<心療内科ってなぁに?第117回心の成長(病気と健康)の話(5):“脂肪分” “あぶら”の話>
“心”は“体の運転手”。第2週は“心の成長(英語ではCoro Heartの成長)= 運転技術の習得”や“どのようにしたら行動は成長する?”についての話です。“体(脳+身体)の使い方=運転技術”を習得し、健康を作っていくことができるようになると、症状が出にくくなりお薬が減っていきます。
3月に「膵臓」「糖尿病」「食行動」の関係について話をしました。「糖尿病」は“糖分”の長期過剰摂取と関係していますが、今回は“脂肪分” “あぶら”の話です。
好きな事、得意な事の向こう側に病気があります。食べることが好きで、いつもお腹いっぱい食べていると、糖尿病だけでなく高脂血症や脂肪肝という病気になってしまいます。たくさん食べるときは糖分だけでなく脂肪分も多く食べています。焼き鳥、焼肉、すき焼き、ラーメン、美味しいですよね。ついつい食べ過ぎてしまいます。
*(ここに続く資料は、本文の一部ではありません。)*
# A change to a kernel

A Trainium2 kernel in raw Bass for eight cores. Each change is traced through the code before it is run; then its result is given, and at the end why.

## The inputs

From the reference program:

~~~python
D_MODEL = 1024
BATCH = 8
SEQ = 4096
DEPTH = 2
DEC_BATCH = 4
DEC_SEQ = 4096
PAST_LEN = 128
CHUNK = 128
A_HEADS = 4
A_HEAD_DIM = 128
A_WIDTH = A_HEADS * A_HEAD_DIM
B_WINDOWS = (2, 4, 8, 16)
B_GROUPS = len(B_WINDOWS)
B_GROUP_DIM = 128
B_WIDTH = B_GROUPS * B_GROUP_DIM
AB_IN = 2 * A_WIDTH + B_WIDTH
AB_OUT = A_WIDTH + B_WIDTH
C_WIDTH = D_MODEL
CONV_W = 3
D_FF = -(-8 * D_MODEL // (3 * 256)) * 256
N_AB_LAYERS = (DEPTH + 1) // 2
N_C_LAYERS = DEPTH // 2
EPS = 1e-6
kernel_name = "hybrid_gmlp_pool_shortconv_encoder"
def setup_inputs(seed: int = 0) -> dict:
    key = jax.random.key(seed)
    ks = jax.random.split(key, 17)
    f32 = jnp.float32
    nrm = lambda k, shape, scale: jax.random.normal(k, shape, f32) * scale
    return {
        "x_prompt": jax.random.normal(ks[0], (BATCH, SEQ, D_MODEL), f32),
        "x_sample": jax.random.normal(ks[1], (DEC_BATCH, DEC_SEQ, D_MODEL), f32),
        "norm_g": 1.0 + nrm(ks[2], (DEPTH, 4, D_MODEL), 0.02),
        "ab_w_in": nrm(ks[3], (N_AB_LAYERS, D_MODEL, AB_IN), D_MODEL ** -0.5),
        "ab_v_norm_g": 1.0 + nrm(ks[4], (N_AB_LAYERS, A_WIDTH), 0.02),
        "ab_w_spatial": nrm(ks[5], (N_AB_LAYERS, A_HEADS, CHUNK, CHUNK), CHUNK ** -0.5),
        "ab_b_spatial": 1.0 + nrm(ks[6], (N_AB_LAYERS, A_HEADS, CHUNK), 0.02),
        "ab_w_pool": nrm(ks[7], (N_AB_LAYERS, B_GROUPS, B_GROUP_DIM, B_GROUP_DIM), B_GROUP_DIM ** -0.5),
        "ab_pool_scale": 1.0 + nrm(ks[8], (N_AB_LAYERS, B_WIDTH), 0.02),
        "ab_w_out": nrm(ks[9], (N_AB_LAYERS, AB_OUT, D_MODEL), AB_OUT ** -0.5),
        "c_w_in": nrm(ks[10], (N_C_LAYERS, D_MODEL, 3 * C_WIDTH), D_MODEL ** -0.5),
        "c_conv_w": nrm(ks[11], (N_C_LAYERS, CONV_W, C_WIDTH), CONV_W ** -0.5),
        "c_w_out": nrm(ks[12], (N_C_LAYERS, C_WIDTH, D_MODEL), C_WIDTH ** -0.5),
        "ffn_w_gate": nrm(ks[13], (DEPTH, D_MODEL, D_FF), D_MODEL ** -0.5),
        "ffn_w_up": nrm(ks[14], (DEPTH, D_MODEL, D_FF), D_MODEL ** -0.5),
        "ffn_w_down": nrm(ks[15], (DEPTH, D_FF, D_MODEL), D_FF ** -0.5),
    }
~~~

脂肪分を処理するための消化酵素は膵臓でつくられています。消化酵素によって分解された脂肪分は腸管で吸収され肝臓に運ばれて処理されます。体内で使われない脂肪分は肝臓の細胞や脂肪細胞によって蓄えられ、いざという時のエネルギー源になります。脂肪分は細胞の膜を構成したり、胆汁として消化を助けたり色々な役割を行っていますが、長期間多く食べ続け、体内に脂肪分が多くなりすぎると病気になってしまいます。脂肪分が多くなり過ぎると、どのような病気になるでしょうか?
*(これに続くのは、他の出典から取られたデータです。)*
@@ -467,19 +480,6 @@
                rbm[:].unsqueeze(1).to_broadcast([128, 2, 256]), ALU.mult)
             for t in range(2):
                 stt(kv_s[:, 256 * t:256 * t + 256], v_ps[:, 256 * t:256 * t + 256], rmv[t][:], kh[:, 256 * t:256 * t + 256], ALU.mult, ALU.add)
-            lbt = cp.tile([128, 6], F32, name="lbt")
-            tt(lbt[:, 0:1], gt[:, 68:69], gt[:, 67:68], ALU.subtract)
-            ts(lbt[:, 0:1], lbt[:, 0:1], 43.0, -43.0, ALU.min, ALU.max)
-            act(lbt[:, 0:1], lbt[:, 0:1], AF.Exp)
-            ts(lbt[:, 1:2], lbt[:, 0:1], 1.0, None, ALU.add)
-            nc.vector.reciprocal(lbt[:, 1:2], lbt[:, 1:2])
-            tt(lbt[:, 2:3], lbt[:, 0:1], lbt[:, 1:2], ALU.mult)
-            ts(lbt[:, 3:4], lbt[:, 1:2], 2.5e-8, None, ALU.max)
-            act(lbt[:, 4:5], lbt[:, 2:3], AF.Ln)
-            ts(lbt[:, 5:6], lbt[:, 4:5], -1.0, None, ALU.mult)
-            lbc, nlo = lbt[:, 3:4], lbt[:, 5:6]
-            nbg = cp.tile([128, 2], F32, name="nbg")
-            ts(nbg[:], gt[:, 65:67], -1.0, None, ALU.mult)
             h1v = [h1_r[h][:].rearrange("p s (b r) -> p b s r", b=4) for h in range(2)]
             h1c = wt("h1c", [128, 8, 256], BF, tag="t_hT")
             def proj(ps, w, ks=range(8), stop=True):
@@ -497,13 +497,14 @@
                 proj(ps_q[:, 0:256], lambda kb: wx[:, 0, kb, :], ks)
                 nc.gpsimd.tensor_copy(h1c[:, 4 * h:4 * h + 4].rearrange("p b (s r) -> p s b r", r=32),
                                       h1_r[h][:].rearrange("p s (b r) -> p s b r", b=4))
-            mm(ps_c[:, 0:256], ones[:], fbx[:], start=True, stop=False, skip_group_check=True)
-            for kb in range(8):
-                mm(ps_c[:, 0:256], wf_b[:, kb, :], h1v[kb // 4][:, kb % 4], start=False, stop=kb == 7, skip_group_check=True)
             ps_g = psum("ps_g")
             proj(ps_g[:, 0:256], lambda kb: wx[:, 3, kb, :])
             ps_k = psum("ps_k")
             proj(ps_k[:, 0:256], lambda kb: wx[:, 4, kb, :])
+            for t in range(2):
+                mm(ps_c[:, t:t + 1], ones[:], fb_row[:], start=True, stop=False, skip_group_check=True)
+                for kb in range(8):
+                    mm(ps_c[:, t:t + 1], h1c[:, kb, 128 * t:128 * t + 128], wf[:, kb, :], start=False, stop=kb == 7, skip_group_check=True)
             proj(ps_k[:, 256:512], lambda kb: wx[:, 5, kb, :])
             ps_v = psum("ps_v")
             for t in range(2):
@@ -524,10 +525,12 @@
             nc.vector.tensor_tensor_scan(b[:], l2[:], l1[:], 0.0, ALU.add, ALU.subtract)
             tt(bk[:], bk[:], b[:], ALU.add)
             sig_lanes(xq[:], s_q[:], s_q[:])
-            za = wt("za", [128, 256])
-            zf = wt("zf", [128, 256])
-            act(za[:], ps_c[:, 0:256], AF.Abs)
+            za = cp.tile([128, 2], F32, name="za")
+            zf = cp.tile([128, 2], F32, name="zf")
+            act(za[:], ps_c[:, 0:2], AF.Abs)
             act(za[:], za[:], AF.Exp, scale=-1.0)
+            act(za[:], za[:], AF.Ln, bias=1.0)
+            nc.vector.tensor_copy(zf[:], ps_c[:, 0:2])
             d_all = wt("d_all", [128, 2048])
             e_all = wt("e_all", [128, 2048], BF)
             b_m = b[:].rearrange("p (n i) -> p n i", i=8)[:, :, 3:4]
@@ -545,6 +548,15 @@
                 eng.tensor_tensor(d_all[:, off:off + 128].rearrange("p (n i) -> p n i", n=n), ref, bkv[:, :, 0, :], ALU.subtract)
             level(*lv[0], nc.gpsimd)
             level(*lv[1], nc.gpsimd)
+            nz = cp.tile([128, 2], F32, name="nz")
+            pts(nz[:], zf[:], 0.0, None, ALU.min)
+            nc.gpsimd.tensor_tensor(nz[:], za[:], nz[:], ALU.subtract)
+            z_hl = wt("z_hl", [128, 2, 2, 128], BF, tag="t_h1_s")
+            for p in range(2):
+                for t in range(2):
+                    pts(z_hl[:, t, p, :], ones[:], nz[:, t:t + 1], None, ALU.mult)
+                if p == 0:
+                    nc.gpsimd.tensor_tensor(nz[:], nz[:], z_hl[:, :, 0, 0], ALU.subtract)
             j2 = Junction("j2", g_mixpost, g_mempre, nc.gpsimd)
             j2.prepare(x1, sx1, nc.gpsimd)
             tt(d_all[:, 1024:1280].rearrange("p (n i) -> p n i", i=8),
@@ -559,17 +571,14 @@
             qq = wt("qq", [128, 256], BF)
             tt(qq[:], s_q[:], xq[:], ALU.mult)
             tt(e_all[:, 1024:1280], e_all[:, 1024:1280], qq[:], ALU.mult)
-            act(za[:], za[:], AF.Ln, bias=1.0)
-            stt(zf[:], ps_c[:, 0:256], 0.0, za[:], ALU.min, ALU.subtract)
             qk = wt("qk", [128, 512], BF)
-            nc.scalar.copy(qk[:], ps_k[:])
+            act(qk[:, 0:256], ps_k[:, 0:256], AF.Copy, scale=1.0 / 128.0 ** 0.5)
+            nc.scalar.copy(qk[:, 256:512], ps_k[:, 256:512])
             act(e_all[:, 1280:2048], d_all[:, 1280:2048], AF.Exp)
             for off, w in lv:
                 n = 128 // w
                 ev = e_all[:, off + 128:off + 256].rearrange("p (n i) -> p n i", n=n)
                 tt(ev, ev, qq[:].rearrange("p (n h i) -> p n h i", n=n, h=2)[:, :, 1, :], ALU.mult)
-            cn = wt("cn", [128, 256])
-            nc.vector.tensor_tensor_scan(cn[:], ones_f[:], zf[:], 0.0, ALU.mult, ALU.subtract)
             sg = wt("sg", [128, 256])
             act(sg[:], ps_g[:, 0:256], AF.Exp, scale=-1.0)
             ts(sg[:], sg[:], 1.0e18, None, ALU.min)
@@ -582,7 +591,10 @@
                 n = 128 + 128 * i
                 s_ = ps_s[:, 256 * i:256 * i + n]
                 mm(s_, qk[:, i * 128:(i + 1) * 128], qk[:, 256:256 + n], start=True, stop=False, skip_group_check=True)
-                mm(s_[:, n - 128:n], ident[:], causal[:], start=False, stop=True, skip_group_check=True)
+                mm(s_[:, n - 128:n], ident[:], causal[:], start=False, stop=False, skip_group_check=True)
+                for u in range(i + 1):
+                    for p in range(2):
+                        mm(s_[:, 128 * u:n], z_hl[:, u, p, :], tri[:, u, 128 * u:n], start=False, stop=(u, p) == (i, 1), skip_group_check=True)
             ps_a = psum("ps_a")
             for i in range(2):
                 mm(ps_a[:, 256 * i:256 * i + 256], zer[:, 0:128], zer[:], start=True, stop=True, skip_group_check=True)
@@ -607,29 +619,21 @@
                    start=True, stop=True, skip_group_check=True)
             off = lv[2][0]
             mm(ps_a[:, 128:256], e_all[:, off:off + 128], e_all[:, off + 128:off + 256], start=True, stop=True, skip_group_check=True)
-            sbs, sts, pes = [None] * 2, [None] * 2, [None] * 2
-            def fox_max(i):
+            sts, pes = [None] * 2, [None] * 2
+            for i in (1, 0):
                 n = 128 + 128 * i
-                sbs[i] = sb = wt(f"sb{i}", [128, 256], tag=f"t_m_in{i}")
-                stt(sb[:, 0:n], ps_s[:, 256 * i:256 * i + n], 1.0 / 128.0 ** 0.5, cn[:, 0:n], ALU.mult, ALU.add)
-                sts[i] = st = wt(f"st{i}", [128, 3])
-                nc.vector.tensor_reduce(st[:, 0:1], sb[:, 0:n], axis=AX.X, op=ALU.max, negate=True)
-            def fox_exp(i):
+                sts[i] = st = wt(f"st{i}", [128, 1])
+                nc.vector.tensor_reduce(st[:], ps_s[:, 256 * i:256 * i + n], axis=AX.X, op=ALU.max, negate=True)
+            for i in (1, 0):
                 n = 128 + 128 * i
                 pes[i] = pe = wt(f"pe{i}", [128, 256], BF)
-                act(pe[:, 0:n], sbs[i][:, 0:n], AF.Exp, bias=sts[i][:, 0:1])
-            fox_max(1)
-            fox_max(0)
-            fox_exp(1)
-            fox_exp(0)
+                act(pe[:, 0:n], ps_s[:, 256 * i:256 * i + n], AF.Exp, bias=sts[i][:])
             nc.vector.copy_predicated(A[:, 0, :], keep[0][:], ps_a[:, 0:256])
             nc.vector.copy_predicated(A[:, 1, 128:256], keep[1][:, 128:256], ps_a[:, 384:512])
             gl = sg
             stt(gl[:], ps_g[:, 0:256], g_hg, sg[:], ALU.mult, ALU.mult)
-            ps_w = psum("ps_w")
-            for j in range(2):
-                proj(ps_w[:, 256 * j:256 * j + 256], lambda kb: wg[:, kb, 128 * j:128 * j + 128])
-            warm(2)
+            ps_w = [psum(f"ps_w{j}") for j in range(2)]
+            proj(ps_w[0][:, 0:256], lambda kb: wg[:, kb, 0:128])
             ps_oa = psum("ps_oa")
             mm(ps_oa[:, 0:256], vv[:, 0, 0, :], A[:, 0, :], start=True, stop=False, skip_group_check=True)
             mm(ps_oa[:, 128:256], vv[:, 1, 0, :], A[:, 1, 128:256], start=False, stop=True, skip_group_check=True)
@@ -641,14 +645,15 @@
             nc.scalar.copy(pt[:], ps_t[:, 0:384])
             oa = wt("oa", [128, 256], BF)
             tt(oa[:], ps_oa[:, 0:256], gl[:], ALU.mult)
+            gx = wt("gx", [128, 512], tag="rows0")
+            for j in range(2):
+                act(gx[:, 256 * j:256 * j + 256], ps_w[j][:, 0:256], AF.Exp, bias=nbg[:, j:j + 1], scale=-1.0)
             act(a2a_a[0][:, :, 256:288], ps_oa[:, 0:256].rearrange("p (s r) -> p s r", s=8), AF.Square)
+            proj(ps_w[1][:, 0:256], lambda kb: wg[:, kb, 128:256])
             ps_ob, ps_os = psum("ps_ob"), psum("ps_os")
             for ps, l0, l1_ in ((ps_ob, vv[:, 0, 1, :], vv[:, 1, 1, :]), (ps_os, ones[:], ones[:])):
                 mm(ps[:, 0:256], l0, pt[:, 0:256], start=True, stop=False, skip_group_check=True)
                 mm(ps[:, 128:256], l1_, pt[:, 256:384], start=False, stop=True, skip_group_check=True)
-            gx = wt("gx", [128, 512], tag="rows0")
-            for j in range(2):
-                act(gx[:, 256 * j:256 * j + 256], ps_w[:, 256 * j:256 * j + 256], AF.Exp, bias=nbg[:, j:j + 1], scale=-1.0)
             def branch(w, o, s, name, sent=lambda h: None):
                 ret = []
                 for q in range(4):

油がテーブルに着くとどうなりますか?油を多く使うコンロ周りはどうでしょうか?糖分がテーブルに着くのと同じようにベタベタになってしまいますね。掃除を少しさぼっていると、いつの間にか黒くベタベタしたものがコンロとか換気扇にこびりついている、このような経験はありませんか?経験がない方は、一度掃除をしてみて下さい、こびりついた油を掃除するのはなかなか大変です。脂肪分が血管内に多いとどうなるでしょうか?もちろん血管の中がベタベタになってしまいます。ある程度のベタベタは細胞によって掃除されますが、過剰なベタベタがあると血管が詰まってしまいます。心筋梗塞や脳梗塞などの原因になります。また、脂肪分を蓄えている肝臓の細胞にも限界があります。いっぱい脂肪分を溜め込んで、もうこれ以上溜め込めない・・・というようになると、細胞が壊れたり、炎症を起こしたりします。これらは肝癌のリスクになります。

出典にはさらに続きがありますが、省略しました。